== EXERCISE PROMPT ==
Within the records below is a range that opens at the line with "14. Weighing. The" and closes at the line with "Current Instruction I-21273". Return that range word for word, both ends included, and only that range.
GIVEN INFORMATION below:
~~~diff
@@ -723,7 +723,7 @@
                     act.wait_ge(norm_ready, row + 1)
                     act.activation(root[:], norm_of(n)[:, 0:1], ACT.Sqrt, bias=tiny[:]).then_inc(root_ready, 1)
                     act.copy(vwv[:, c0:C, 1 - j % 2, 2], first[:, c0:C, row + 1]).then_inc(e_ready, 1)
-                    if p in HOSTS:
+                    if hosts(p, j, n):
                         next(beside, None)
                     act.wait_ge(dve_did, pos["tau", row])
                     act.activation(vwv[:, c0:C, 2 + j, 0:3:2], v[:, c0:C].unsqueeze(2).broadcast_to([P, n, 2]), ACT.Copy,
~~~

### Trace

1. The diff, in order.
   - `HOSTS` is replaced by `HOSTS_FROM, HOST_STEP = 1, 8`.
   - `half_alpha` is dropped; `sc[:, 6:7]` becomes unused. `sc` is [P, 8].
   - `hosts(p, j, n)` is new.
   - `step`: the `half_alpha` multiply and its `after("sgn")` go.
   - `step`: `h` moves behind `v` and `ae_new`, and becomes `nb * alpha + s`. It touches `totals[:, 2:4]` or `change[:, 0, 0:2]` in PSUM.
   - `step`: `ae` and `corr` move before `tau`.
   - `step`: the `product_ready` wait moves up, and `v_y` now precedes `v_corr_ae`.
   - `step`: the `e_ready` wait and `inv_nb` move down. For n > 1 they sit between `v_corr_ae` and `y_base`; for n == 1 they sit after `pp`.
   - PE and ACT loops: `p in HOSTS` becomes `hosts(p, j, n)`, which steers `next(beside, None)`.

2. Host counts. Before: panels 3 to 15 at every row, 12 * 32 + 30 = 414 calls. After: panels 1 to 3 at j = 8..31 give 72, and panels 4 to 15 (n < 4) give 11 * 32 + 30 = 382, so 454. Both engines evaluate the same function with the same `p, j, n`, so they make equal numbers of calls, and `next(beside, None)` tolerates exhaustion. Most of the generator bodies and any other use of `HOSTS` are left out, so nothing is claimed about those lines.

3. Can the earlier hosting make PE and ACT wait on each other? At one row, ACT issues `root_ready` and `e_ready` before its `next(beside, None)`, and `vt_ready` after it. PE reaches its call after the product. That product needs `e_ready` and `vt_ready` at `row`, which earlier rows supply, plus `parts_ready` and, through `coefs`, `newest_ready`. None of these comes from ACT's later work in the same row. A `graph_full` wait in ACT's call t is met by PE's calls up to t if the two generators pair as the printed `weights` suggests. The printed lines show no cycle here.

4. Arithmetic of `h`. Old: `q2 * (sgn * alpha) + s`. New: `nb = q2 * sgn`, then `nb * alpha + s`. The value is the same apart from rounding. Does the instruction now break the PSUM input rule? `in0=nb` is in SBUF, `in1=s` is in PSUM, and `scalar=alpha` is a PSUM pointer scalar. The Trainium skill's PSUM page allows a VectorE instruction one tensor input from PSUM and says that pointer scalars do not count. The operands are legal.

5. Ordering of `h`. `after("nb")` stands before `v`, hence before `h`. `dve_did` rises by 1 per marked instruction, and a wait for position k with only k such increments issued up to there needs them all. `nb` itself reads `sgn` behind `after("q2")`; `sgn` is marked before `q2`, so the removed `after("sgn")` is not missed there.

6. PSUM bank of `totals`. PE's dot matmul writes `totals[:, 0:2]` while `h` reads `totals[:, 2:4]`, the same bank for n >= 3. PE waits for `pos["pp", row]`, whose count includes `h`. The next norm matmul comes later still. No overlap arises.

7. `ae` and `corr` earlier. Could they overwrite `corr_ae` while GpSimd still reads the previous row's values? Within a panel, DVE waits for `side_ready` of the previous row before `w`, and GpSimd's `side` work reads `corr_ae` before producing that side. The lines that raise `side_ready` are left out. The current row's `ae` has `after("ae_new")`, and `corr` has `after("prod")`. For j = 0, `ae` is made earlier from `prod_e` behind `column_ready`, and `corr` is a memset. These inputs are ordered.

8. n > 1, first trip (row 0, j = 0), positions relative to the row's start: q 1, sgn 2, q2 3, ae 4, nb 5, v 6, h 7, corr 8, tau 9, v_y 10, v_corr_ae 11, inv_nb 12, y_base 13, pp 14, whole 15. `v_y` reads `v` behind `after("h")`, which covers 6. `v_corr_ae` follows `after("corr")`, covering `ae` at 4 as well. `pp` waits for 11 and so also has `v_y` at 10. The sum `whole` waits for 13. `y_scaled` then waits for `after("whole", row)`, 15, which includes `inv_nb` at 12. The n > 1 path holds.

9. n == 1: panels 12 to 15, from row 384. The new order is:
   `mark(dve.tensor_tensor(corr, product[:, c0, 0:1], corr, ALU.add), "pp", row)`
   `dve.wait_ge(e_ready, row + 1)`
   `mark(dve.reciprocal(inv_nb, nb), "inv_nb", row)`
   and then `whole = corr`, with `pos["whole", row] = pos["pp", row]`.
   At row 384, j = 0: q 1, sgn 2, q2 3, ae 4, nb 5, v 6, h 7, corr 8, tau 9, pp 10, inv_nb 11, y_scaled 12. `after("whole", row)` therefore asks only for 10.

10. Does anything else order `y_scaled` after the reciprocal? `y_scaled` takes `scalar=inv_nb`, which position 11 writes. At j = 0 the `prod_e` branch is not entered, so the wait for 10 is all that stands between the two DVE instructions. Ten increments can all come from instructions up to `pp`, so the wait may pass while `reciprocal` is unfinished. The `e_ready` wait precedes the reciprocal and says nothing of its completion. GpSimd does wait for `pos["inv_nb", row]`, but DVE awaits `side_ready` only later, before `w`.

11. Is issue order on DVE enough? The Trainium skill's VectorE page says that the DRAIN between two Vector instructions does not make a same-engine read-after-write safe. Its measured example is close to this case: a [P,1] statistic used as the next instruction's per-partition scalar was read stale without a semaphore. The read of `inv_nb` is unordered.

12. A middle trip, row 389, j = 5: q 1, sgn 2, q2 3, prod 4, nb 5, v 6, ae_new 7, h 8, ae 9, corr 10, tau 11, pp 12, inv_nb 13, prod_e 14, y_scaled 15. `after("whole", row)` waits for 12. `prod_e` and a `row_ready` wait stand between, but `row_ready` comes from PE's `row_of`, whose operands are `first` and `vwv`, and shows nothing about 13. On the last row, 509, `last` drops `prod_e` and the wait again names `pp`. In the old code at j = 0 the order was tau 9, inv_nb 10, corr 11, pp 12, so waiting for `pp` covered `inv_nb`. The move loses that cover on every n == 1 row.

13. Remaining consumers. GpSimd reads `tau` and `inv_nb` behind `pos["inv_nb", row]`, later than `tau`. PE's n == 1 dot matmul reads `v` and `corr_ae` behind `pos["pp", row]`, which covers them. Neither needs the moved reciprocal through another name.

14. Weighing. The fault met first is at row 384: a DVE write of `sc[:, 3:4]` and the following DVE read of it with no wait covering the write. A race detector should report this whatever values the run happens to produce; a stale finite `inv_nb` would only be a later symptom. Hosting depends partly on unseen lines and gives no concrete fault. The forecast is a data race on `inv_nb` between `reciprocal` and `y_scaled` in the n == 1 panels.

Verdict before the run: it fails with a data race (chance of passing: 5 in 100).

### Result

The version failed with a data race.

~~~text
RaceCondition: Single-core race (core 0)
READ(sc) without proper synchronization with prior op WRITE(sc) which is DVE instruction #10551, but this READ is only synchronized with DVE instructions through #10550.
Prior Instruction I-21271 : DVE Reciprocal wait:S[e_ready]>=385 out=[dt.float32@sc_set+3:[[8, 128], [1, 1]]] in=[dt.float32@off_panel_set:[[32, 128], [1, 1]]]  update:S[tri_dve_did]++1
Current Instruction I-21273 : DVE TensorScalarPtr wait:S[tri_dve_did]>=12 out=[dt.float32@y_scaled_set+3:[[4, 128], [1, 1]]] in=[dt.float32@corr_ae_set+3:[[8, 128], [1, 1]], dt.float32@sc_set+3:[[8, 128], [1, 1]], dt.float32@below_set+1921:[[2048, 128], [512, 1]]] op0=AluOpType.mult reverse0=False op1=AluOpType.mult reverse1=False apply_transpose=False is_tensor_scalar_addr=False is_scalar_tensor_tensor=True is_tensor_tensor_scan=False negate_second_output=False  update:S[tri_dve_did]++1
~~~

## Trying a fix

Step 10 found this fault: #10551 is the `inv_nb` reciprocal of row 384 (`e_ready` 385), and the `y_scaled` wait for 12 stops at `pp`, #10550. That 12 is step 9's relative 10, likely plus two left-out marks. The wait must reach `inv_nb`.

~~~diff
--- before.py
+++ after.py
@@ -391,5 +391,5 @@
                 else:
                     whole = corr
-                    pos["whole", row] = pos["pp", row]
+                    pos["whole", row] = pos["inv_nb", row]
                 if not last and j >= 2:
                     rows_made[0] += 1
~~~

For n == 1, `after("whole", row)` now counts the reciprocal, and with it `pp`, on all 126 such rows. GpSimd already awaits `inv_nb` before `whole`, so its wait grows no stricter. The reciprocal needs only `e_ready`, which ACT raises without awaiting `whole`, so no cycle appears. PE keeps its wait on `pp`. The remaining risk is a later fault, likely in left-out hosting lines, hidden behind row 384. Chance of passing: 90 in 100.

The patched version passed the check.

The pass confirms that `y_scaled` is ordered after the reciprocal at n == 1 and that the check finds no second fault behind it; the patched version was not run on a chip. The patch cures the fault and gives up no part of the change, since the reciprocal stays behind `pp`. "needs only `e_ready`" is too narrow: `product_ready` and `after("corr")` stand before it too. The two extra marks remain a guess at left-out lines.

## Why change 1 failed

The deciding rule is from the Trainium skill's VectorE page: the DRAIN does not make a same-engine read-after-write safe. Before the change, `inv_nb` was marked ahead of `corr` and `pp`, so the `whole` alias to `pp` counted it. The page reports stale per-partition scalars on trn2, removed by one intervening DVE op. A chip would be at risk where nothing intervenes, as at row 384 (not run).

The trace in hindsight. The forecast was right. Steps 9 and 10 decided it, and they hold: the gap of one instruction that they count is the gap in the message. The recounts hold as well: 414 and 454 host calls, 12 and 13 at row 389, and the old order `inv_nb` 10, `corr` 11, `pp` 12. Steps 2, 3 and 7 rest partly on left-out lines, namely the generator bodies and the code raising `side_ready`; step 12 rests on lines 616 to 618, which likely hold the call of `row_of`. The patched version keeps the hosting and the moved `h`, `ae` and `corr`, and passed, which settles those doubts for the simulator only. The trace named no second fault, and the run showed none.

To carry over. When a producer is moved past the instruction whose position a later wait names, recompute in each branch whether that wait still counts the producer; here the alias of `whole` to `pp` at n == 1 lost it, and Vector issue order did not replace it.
End of GIVEN INFORMATION.
== EXERCISE OUTPUT ==
14. Weighing. The fault met first is at row 384: a DVE write of `sc[:, 3:4]` and the following DVE read of it with no wait covering the write. A race detector should report this whatever values the run happens to produce; a stale finite `inv_nb` would only be a later symptom. Hosting depends partly on unseen lines and gives no concrete fault. The forecast is a data race on `inv_nb` between `reciprocal` and `y_scaled` in the n == 1 panels.

Verdict before the run: it fails with a data race (chance of passing: 5 in 100).

### Result

The version failed with a data race.

~~~text
RaceCondition: Single-core race (core 0)
READ(sc) without proper synchronization with prior op WRITE(sc) which is DVE instruction #10551, but this READ is only synchronized with DVE instructions through #10550.
Prior Instruction I-21271 : DVE Reciprocal wait:S[e_ready]>=385 out=[dt.float32@sc_set+3:[[8, 128], [1, 1]]] in=[dt.float32@off_panel_set:[[32, 128], [1, 1]]]  update:S[tri_dve_did]++1
Current Instruction I-21273 : DVE TensorScalarPtr wait:S[tri_dve_did]>=12 out=[dt.float32@y_scaled_set+3:[[4, 128], [1, 1]]] in=[dt.float32@corr_ae_set+3:[[8, 128], [1, 1]], dt.float32@sc_set+3:[[8, 128], [1, 1]], dt.float32@below_set+1921:[[2048, 128], [512, 1]]] op0=AluOpType.mult reverse0=False op1=AluOpType.mult reverse1=False apply_transpose=False is_tensor_scalar_addr=False is_scalar_tensor_tensor=True is_tensor_tensor_scan=False negate_second_output=False  update:S[tri_dve_did]++1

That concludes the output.